Bayesian Robust Tensor Factorization for Incomplete Multiway Data

TL;DR

This paper introduces a Bayesian model for robust tensor factorization that effectively handles missing data and outliers, automatically determines model complexity, and scales efficiently to large datasets.

Contribution

It presents a novel Bayesian framework for tensor factorization that automatically infers tensor rank and sparsity, improving robustness and scalability over existing methods.

Findings

Outperforms state-of-the-art algorithms on synthetic and real datasets.

Automatically discovers the true tensor rank and outlier sparsity.

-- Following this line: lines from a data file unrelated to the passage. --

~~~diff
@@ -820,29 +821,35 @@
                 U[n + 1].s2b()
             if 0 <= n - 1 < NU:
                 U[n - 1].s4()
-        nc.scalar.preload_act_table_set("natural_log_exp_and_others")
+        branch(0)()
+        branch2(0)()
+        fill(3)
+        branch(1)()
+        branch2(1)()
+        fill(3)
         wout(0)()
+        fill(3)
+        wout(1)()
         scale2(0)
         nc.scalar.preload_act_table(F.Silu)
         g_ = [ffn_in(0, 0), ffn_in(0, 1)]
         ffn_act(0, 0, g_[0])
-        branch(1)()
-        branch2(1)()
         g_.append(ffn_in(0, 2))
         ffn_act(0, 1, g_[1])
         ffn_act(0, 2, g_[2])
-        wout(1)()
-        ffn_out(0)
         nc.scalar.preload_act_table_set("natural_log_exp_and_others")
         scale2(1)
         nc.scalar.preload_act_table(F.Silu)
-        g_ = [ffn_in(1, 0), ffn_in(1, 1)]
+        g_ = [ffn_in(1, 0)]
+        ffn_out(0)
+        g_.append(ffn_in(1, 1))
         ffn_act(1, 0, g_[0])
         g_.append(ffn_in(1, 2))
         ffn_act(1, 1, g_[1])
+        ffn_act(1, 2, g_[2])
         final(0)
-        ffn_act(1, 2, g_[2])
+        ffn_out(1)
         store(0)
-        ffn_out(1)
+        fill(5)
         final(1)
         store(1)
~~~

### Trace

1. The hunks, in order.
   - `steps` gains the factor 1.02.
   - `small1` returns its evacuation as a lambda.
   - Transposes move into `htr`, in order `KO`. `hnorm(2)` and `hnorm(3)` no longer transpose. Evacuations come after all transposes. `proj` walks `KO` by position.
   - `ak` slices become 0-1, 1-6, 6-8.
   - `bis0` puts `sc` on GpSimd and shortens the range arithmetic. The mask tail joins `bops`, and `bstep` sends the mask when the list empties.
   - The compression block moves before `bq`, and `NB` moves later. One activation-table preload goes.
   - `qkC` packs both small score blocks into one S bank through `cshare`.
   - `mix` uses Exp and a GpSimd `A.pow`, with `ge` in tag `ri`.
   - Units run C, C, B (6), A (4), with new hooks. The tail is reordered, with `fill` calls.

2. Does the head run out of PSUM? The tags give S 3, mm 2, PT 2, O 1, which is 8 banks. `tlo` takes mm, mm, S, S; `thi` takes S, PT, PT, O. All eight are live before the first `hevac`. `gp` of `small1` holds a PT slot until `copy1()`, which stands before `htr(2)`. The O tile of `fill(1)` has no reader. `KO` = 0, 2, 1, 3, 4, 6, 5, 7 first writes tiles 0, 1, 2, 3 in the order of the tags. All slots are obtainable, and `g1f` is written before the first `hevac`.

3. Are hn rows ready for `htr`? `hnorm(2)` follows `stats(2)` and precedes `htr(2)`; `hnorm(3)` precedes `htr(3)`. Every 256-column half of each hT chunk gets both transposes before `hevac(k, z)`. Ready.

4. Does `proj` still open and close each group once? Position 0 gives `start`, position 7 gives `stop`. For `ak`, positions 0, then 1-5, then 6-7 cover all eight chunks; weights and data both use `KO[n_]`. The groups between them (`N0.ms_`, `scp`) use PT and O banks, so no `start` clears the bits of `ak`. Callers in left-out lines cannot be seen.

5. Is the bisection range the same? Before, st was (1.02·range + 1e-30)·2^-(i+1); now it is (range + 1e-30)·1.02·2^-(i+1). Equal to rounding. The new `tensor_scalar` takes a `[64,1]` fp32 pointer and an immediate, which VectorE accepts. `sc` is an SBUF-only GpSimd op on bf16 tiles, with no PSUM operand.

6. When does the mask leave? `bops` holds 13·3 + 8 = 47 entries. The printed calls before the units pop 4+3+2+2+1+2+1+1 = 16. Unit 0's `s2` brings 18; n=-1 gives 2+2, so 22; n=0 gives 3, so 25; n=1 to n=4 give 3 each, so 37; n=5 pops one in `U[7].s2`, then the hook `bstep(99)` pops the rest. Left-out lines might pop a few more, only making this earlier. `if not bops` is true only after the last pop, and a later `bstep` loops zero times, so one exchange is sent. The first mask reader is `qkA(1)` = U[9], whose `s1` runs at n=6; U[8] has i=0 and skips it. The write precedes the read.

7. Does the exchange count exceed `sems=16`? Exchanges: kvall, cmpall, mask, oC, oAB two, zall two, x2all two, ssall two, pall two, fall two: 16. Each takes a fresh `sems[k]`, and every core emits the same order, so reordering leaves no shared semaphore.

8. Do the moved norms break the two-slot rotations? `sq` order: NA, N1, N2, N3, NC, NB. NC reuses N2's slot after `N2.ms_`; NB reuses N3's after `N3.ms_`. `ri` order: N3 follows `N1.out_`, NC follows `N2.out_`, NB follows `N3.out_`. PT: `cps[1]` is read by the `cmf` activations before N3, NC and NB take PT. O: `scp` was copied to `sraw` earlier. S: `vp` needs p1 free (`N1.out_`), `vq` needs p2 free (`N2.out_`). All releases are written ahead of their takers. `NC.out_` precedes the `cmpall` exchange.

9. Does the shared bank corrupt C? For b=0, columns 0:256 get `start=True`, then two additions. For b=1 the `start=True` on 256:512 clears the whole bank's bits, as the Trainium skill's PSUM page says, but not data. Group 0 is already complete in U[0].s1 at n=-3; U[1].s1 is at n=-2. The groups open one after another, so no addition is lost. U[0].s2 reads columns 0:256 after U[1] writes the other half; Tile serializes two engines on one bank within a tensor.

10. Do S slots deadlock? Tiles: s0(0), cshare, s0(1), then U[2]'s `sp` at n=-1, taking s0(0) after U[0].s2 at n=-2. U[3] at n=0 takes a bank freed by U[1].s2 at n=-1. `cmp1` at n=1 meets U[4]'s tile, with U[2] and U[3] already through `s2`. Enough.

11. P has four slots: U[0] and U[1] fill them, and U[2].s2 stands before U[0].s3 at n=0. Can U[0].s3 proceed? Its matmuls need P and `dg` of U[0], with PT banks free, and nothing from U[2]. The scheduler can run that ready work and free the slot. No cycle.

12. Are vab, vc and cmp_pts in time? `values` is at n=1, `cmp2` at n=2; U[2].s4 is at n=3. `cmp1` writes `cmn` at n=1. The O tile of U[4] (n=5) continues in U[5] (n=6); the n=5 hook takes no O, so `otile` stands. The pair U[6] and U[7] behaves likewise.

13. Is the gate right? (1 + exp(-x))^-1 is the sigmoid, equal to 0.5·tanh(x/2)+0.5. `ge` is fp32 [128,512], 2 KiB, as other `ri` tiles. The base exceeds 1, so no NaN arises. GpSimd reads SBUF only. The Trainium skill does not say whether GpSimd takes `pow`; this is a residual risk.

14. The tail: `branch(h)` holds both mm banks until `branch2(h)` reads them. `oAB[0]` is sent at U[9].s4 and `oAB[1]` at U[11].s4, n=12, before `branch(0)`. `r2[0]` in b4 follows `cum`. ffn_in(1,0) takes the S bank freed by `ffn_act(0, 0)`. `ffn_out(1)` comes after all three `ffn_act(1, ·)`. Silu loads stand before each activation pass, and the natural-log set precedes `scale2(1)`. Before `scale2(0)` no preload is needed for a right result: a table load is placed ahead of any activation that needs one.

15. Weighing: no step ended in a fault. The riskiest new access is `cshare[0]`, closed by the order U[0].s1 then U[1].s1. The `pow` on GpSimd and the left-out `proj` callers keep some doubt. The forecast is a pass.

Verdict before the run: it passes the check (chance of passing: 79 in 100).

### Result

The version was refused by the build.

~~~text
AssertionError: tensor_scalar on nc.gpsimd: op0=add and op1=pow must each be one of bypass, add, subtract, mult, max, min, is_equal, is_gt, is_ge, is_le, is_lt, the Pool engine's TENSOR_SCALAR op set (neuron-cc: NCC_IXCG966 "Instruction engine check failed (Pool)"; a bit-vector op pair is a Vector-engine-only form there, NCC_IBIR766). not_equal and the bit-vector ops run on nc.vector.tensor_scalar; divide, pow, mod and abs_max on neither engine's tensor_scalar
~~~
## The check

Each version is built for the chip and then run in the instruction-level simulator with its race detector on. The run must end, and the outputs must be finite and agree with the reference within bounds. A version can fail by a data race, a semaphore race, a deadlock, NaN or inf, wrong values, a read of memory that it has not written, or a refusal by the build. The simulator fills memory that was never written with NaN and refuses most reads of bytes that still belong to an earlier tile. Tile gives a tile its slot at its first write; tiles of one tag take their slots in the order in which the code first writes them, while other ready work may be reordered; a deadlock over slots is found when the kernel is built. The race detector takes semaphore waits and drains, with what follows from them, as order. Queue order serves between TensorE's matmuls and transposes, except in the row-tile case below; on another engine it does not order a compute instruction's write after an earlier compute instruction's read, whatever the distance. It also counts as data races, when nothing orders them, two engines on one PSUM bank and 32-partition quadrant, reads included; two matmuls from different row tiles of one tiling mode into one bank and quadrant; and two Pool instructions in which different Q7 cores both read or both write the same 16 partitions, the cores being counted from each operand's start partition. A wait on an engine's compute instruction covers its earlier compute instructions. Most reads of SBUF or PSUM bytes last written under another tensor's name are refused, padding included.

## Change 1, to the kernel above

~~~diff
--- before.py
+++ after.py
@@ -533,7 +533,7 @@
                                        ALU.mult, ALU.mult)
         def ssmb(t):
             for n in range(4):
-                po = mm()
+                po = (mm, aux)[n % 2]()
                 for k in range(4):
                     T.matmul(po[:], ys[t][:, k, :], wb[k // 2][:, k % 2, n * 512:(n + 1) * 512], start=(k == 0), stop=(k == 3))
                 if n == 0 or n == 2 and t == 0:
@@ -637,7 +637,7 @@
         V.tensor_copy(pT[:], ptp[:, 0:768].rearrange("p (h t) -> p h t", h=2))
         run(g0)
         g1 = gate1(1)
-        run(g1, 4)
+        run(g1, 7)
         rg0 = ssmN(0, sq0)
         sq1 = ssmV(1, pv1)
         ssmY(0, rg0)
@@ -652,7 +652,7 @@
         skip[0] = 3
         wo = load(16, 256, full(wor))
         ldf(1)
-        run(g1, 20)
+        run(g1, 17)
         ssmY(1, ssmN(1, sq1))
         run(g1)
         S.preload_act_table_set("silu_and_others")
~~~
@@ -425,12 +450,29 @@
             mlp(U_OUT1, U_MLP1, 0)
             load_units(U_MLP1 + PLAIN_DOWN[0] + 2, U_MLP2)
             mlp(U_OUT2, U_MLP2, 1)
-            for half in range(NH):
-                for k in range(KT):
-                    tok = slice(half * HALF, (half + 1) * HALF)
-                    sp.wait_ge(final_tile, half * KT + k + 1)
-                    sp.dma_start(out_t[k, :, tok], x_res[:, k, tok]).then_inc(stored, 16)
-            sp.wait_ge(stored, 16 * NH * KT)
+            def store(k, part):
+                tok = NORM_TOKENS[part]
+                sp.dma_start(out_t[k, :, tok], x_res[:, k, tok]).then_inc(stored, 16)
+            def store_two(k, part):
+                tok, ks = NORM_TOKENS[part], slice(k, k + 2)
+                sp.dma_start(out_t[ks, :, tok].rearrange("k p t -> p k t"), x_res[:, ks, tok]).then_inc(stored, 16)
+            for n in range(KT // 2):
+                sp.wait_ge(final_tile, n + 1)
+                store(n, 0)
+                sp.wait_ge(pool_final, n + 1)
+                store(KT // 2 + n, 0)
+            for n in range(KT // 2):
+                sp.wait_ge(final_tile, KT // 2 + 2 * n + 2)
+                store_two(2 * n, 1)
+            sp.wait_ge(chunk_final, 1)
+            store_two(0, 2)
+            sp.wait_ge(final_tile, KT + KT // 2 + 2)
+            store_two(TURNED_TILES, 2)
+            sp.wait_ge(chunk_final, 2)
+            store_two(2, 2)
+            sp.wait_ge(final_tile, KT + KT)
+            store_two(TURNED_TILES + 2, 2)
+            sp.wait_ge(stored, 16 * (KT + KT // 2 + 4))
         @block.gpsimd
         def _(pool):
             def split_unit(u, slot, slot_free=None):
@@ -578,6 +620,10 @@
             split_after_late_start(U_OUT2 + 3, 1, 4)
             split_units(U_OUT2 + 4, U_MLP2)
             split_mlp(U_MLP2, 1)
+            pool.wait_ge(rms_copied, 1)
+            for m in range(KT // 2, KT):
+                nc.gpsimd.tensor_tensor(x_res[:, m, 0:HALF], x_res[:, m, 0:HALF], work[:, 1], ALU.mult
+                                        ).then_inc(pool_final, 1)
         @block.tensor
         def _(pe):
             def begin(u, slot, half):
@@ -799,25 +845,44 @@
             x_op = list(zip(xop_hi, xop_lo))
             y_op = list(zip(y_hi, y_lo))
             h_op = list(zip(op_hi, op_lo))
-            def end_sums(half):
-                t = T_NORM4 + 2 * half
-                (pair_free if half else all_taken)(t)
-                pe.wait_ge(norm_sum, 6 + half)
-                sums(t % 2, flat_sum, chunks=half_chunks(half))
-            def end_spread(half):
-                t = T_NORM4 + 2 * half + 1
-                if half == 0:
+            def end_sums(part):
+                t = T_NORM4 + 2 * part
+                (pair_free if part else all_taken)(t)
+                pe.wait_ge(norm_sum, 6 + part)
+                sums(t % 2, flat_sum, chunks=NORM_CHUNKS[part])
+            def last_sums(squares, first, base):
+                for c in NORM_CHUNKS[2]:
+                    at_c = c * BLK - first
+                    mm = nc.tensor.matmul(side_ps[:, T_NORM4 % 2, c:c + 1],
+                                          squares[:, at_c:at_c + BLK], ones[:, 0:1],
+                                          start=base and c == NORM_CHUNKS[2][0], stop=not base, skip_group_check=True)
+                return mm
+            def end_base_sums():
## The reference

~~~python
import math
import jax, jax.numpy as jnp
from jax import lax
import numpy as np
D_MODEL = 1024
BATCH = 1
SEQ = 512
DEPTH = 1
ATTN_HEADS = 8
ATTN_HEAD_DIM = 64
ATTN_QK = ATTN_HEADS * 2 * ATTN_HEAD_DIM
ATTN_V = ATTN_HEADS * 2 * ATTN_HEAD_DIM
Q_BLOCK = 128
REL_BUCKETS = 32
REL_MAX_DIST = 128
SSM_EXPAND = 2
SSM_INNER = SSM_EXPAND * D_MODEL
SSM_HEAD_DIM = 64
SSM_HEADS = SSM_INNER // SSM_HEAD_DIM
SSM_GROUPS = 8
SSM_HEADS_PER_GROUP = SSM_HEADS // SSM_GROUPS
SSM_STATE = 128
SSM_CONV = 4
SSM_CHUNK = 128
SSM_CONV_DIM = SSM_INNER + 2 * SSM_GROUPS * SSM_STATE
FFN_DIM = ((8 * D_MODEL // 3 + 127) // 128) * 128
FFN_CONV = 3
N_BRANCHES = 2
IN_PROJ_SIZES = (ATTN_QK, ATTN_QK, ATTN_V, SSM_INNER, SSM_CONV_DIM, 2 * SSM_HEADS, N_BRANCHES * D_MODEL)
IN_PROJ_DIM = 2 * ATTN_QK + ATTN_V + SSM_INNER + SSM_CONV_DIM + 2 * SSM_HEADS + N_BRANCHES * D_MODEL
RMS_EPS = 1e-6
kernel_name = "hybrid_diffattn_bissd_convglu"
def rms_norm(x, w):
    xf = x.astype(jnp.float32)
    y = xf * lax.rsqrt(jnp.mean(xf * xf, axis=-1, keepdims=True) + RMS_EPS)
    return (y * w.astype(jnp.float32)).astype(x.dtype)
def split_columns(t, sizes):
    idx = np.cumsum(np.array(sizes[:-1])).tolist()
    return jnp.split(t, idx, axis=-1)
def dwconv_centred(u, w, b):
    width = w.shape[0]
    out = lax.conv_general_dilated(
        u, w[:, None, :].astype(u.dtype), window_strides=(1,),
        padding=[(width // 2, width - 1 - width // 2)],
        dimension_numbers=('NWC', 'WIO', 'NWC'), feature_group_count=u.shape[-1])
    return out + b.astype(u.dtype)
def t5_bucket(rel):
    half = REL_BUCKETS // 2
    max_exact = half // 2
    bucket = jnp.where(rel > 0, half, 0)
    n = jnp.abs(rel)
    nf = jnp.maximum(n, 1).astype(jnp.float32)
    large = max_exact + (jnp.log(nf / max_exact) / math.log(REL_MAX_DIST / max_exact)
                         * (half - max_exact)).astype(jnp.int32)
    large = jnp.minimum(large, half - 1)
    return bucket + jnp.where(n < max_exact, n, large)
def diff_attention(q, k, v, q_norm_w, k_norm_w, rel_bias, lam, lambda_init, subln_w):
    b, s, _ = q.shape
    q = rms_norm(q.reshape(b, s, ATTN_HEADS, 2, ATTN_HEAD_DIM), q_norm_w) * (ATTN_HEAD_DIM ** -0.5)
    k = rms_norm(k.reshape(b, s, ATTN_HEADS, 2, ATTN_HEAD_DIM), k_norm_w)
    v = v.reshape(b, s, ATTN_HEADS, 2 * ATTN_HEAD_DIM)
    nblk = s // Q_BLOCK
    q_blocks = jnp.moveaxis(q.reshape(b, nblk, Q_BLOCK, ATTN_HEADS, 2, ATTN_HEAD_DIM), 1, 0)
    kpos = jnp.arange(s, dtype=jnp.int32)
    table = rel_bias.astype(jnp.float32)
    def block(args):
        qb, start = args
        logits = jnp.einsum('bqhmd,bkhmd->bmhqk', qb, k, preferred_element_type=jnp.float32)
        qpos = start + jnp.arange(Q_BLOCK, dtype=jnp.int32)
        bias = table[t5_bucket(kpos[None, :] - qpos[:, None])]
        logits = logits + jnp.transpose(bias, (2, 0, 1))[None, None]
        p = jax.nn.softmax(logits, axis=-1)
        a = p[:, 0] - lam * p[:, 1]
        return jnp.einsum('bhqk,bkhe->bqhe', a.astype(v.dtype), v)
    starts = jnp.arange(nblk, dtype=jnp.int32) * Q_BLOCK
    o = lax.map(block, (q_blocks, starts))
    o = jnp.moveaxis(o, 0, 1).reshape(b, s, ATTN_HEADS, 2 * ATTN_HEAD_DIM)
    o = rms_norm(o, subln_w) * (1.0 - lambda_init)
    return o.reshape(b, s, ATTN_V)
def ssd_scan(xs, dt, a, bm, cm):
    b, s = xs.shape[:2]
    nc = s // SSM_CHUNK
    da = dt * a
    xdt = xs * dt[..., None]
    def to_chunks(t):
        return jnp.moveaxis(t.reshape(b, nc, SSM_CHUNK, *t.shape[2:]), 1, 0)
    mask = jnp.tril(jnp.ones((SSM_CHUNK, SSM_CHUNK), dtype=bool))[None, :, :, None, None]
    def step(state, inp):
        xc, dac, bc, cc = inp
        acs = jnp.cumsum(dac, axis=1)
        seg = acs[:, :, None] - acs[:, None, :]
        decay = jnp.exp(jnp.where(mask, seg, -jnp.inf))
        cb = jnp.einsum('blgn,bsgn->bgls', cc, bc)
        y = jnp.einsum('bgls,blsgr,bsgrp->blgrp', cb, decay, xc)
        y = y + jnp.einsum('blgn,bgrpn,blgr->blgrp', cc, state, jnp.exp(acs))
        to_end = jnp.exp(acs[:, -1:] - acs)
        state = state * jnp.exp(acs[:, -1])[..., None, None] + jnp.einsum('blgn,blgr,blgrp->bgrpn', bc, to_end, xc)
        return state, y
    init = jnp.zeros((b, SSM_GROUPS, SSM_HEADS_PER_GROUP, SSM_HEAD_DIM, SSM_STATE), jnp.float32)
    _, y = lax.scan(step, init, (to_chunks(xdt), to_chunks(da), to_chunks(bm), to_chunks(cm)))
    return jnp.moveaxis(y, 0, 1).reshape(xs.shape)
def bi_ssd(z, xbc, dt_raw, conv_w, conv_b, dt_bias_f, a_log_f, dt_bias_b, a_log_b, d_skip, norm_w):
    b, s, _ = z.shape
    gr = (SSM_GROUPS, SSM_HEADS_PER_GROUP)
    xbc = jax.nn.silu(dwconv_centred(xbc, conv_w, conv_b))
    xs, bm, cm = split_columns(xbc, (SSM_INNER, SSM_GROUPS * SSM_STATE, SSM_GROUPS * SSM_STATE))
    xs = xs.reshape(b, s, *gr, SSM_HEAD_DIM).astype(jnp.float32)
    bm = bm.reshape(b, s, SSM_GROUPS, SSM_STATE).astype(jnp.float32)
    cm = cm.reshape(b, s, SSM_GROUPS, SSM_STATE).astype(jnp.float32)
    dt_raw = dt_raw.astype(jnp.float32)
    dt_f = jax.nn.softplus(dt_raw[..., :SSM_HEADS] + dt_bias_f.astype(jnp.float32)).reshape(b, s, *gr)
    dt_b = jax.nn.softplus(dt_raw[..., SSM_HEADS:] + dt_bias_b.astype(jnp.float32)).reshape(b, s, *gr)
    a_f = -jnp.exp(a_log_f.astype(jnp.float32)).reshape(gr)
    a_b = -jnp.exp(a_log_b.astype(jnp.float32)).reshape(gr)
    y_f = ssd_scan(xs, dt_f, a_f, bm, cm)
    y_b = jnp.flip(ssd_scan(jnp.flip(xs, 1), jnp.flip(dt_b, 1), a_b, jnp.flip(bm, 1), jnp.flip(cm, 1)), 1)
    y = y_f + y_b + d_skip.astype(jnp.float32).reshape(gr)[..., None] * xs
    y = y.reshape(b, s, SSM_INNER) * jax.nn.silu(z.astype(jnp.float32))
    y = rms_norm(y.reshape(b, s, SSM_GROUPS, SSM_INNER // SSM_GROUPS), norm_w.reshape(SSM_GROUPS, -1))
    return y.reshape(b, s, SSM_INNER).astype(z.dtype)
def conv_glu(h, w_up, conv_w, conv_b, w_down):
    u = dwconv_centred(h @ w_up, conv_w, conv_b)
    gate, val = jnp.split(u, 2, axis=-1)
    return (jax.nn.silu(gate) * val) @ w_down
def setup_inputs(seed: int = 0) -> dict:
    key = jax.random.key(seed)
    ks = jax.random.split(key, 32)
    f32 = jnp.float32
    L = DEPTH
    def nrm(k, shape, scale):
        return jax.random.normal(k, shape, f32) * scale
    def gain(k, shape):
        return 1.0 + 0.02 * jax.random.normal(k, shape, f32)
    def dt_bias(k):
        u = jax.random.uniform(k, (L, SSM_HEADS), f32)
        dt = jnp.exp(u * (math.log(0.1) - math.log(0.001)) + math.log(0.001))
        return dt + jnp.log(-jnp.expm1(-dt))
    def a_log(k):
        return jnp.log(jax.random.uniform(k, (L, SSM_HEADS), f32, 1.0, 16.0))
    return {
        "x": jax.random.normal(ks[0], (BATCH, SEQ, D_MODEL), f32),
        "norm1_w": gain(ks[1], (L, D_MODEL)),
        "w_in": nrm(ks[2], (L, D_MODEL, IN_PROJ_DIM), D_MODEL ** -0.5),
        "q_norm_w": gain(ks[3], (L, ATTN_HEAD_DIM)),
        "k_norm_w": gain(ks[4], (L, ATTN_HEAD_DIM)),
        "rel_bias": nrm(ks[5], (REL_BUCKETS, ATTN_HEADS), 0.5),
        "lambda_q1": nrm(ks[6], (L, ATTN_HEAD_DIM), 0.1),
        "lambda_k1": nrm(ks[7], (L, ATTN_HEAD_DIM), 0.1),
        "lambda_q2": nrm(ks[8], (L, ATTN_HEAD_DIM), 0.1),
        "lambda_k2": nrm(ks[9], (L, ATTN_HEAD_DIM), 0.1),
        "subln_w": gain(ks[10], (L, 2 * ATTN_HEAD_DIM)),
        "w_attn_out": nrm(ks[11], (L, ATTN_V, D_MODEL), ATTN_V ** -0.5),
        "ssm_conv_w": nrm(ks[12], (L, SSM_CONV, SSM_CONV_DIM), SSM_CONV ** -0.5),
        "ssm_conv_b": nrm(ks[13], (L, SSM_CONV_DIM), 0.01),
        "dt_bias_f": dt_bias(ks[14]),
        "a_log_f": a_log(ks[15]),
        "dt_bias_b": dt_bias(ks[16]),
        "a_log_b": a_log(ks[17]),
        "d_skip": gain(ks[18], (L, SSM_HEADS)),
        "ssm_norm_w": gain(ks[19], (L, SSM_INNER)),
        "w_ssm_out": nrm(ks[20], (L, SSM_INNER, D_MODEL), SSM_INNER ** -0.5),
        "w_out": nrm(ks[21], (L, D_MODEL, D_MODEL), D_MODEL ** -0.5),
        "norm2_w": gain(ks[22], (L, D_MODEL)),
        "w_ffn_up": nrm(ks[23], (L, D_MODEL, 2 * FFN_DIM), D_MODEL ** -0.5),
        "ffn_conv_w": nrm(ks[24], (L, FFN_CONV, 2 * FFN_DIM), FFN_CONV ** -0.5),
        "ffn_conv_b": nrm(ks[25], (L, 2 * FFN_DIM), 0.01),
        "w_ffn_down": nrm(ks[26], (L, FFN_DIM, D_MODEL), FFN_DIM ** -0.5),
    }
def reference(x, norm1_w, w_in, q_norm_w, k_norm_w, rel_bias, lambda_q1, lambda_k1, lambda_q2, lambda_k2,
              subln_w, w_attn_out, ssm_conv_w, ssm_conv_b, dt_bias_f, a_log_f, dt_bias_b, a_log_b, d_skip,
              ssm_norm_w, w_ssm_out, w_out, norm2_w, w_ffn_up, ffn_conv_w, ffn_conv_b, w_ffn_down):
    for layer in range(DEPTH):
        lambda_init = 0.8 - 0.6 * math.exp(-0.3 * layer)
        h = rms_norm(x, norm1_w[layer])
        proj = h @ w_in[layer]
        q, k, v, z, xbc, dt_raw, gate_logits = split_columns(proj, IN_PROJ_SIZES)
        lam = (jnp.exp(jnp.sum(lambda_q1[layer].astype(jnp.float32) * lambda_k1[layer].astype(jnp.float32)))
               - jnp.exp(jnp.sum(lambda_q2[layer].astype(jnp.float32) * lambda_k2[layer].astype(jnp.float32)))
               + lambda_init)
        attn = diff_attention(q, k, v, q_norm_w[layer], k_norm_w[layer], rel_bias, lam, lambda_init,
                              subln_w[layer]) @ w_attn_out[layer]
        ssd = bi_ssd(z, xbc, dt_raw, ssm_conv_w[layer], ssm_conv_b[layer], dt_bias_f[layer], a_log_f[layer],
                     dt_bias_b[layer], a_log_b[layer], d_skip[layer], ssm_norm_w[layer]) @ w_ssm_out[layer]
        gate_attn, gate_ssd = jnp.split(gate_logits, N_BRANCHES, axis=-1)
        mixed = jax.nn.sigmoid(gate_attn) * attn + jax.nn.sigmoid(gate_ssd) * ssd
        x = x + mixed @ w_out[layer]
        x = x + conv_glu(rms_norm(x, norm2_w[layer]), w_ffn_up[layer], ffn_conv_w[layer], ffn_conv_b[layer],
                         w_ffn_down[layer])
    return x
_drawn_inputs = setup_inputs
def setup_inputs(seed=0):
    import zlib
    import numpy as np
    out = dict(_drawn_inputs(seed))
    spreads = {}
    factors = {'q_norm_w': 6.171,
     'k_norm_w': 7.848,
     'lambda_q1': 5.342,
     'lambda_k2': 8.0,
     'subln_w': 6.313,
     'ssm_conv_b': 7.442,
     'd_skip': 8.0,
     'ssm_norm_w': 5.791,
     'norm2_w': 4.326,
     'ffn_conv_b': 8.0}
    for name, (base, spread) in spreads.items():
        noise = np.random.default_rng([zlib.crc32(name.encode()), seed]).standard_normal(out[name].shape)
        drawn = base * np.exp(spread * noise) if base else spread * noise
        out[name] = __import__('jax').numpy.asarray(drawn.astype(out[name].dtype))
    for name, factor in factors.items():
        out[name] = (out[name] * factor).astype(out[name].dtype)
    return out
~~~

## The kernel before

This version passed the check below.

Scales linearly with data size and prevents overfitting.

Abstract

We propose a generative model for robust tensor factorization in the presence of both missing data and outliers. The objective is to explicitly infer the underlying low-CP-rank tensor capturing the global information and a sparse tensor capturing the local information (also considered as outliers), thus providing the robust predictive distribution over missing entries. The low-CP-rank tensor is modeled by multilinear interactions between multiple latent factors on which the column sparsity is enforced by a hierarchical prior, while the sparse tensor is modeled by a hierarchical view of Student-$t$ distribution that associates an individual hyperparameter with each element independently. For model learning, we develop an efficient closed-form variational inference under a fully Bayesian treatment, which can effectively prevent the overfitting problem and scales linearly with data size. In contrast to existing related works, our method can perform model selection automatically and implicitly without need of tuning parameters. More specifically, it can discover the groundtruth of CP rank and automatically adapt the sparsity inducing priors to various types of outliers. In addition, the tradeoff between the low-rank approximation and the sparse representation can be optimized in the sense of maximum model evidence. The extensive experiments and comparisons with many state-of-the-art algorithms on both synthetic and real-world datasets demonstrate the superiorities of our method from several perspectives.